Иногда, чтобы отвлечься от солипсоидно-ослепительной истины Юрия Аркадьевича, я задавал себе глупейший вопрос: «Кто он?» Не по сущности, конечно, — я это прекрасно знал, — а по видимости? В «галлюцинативно-бредовом» он плане или в так называемом «реальном»? Если в «галлюцинативно-бредовом», то я бы его совсем уважал и, появись он снова, в ножки ему поклонился, упал-с. Потому что значит — они оттуда явились.
Но он мог быть и в «реальном» плане, так как в наркотично-эйфорическом состоянии я часто, забывая обо всем, говорю с прохожими на улицах и иногда дарю им свои ключи. Потом ничего не помню. Среди них мог оказаться и Он.
Кроме того, однажды видел я Юрия Аркадьевича в магазине, в очереди за галошами. Терпеливо так стоял, тихо, как все, точно скрывался. И солипсического сияния вокруг головки никому не показывал, хитрец.
Но это тоже могла быть «галлюцинация». В конце концов я решил, что «галлюцинативно-бредовый» план и так называемый «реальный» — почти одно и то же и глупо их отличать.
Зиночка от меня, кажется, совсем ушла. Потому что Юрий Аркадьевич ее сильно напугали. Во время одного из его визитов, она ночевала в смежной комнате, все слышала и раза два-три дико закричала.
У меня же от посещений Юрия Аркадьевича оставалась некоторая грусть: тоскливо мне было, что еще только на путях я к внутреннему Богу, что слаб я еще, визглив и слишком верю в реальность окружающего; чувствовал, что настоящее, кондовое — у меня еще впереди, а покамест одни цветочки.

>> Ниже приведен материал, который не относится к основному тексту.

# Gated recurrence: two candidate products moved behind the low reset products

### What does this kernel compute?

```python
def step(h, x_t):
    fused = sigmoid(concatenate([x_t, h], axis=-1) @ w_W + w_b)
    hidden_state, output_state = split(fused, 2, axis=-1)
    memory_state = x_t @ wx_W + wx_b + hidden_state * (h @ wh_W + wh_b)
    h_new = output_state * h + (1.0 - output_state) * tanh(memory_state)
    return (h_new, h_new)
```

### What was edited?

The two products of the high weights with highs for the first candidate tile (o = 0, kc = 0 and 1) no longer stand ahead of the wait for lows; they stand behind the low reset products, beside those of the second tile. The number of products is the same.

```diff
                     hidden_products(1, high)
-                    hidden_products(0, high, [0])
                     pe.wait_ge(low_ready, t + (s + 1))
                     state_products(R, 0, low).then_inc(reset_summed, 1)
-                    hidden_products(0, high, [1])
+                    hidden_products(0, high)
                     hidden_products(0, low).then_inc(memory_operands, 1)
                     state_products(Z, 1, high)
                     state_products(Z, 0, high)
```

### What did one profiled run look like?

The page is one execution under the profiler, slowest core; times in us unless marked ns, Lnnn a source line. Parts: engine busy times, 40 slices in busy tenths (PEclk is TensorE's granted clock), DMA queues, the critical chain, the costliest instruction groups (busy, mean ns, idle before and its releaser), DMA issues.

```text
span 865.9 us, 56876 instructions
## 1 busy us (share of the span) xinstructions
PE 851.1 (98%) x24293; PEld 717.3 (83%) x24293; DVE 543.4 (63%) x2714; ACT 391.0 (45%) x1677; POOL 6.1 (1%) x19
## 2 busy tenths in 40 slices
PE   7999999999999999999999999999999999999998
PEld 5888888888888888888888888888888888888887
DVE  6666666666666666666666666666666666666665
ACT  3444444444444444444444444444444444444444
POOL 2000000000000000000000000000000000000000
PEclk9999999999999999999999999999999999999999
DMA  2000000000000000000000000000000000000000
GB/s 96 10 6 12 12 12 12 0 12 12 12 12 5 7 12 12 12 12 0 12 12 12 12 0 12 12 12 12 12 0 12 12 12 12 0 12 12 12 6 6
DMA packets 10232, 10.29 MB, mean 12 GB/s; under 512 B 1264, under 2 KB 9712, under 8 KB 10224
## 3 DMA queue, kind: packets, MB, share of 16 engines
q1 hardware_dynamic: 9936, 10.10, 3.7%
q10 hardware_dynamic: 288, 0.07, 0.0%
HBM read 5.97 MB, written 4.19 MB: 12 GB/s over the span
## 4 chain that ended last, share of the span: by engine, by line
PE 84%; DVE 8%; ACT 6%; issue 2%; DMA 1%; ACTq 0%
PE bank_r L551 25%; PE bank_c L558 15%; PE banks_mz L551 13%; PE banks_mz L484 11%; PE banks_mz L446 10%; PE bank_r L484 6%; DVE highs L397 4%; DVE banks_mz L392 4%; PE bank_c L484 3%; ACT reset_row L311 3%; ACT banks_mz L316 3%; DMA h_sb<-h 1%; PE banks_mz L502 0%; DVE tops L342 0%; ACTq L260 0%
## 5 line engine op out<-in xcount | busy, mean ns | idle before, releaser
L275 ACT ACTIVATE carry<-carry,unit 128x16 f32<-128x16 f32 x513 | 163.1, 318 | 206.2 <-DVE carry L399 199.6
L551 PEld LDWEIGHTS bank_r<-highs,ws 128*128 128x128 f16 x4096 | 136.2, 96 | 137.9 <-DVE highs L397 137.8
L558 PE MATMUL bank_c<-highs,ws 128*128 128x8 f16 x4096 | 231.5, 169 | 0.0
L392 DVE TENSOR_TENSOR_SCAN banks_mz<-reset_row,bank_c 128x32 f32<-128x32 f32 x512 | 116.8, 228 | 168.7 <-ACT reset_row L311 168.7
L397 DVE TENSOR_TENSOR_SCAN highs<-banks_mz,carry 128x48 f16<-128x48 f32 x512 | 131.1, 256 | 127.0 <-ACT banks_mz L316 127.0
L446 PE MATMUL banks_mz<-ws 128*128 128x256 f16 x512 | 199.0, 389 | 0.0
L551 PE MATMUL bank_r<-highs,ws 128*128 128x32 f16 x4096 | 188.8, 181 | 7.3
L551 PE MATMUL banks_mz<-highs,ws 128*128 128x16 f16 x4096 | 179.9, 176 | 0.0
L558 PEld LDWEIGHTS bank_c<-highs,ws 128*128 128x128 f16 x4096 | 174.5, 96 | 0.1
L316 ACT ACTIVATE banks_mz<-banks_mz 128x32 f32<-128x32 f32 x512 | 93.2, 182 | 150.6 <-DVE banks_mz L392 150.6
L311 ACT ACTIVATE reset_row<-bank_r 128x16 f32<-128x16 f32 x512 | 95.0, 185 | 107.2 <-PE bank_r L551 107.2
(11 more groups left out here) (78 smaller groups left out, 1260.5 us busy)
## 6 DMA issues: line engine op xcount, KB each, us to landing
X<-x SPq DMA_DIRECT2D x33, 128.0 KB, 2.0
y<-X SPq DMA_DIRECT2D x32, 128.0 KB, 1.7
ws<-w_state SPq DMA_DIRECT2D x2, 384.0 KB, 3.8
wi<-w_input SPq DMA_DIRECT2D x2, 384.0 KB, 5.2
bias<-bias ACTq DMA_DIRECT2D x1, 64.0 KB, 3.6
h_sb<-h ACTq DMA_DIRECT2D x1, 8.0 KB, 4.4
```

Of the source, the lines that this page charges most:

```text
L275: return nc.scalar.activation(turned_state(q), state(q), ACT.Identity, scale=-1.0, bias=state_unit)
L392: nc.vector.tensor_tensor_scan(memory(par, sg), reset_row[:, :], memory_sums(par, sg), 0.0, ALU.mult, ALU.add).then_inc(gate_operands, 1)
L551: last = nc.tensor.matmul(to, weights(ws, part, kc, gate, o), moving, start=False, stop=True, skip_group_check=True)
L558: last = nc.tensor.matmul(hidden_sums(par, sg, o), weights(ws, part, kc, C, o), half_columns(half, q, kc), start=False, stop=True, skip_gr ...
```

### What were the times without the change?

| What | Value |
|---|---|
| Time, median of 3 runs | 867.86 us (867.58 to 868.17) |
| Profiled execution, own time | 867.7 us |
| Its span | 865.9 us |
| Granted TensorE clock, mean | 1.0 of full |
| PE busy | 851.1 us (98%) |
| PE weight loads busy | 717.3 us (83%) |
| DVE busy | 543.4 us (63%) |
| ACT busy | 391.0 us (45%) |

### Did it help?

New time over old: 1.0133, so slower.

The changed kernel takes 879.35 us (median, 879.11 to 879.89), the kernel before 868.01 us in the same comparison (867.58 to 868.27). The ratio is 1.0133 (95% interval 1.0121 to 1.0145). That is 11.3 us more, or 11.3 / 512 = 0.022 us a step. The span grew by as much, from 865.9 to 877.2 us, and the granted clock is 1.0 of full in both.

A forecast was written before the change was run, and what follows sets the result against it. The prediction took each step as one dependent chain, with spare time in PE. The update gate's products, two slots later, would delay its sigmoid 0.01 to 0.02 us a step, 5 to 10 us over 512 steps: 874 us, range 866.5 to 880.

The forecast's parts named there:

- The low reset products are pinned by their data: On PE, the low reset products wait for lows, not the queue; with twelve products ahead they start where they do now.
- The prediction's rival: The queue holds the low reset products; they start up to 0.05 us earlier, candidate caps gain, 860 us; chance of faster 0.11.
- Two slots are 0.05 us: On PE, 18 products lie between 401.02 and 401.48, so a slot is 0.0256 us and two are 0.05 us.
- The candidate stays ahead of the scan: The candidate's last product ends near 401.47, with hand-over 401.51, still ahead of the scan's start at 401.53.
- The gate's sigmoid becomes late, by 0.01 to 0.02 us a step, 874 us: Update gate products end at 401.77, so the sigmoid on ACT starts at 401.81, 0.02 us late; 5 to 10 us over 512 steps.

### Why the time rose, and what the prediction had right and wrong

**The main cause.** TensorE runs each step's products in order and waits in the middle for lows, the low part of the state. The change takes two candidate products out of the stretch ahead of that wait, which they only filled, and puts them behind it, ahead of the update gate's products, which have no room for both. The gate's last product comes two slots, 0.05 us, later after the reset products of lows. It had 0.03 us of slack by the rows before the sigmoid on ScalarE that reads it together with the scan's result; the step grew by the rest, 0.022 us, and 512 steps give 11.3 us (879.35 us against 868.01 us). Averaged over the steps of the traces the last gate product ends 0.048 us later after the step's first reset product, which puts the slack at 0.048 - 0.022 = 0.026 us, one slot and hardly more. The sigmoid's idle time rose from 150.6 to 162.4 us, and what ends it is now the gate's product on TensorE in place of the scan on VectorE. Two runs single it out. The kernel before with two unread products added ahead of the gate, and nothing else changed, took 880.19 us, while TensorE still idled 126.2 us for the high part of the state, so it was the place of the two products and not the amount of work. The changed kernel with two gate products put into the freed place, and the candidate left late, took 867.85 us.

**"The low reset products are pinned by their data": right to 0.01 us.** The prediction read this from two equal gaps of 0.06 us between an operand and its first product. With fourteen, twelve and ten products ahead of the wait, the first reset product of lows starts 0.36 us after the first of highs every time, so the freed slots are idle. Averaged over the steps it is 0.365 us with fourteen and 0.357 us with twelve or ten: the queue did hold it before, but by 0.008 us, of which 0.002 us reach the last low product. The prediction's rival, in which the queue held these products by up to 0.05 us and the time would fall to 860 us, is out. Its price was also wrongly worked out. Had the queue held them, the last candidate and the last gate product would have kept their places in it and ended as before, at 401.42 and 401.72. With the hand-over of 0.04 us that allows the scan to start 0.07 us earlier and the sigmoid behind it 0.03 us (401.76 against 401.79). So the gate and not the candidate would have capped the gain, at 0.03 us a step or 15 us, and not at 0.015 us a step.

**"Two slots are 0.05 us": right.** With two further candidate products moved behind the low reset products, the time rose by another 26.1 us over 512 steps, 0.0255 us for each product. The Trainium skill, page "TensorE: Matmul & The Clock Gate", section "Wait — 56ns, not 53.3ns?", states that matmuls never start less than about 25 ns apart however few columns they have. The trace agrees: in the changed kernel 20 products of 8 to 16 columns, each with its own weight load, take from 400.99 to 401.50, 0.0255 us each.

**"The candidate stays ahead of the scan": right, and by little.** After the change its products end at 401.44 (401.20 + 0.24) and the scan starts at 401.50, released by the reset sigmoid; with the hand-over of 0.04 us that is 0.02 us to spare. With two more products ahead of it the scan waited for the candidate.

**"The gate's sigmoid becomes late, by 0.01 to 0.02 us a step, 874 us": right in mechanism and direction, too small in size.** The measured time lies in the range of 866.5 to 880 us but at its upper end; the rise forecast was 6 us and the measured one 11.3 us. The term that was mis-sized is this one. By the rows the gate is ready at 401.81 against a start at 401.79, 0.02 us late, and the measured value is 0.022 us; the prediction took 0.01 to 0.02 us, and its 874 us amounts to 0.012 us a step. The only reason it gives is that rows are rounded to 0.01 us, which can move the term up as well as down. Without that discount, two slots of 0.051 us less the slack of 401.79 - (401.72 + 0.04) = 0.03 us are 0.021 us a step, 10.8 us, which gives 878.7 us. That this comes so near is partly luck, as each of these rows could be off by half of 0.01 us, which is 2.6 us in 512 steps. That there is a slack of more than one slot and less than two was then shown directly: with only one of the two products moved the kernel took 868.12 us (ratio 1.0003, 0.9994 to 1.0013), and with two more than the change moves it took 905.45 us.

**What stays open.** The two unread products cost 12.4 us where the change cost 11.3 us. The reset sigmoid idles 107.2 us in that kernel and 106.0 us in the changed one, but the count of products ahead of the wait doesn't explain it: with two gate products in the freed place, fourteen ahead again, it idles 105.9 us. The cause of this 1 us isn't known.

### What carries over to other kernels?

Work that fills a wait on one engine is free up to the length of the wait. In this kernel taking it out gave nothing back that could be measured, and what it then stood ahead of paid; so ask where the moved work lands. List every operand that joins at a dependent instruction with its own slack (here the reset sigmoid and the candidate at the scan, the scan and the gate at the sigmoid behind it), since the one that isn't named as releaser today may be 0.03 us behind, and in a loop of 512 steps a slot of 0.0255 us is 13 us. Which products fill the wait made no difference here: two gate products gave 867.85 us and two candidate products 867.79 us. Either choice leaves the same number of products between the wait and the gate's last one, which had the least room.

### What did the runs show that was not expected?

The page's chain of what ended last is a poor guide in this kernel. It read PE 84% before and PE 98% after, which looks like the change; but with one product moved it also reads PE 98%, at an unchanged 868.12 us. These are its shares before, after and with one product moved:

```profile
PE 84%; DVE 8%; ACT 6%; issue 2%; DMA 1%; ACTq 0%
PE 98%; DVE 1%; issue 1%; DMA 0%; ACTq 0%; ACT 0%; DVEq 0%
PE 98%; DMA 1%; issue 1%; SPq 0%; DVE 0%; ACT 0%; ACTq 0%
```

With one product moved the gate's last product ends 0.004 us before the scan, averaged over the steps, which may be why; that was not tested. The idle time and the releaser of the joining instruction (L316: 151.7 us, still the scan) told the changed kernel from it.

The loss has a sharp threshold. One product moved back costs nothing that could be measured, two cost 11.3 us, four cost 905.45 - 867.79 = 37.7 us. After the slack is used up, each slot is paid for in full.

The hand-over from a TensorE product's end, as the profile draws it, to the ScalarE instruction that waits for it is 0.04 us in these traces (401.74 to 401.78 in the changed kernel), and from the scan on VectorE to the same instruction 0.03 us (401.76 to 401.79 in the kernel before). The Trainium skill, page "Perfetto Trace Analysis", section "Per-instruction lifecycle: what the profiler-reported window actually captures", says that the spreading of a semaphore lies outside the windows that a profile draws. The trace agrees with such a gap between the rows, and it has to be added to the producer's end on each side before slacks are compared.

Юрий Аркадьевич тоже прекрасно это видели и, не торопя события, стали очень и очень редко меня посещать.
Жизнь между тем по-прежнему терзала меня, я уже почти не мог появляться на улице, редко выходил на кухню, в коридор, я чувствовал больное унижение, оттого что вынужден общаться с людьми, быть с ними в метро, просто стоять около них. Вид города, автобусов, светлых фонарей унижал меня. «Вес мир должен припасть к моим галошам, а не существовать сам по себе», — выл я истерическими мыслями, лаская свою душу.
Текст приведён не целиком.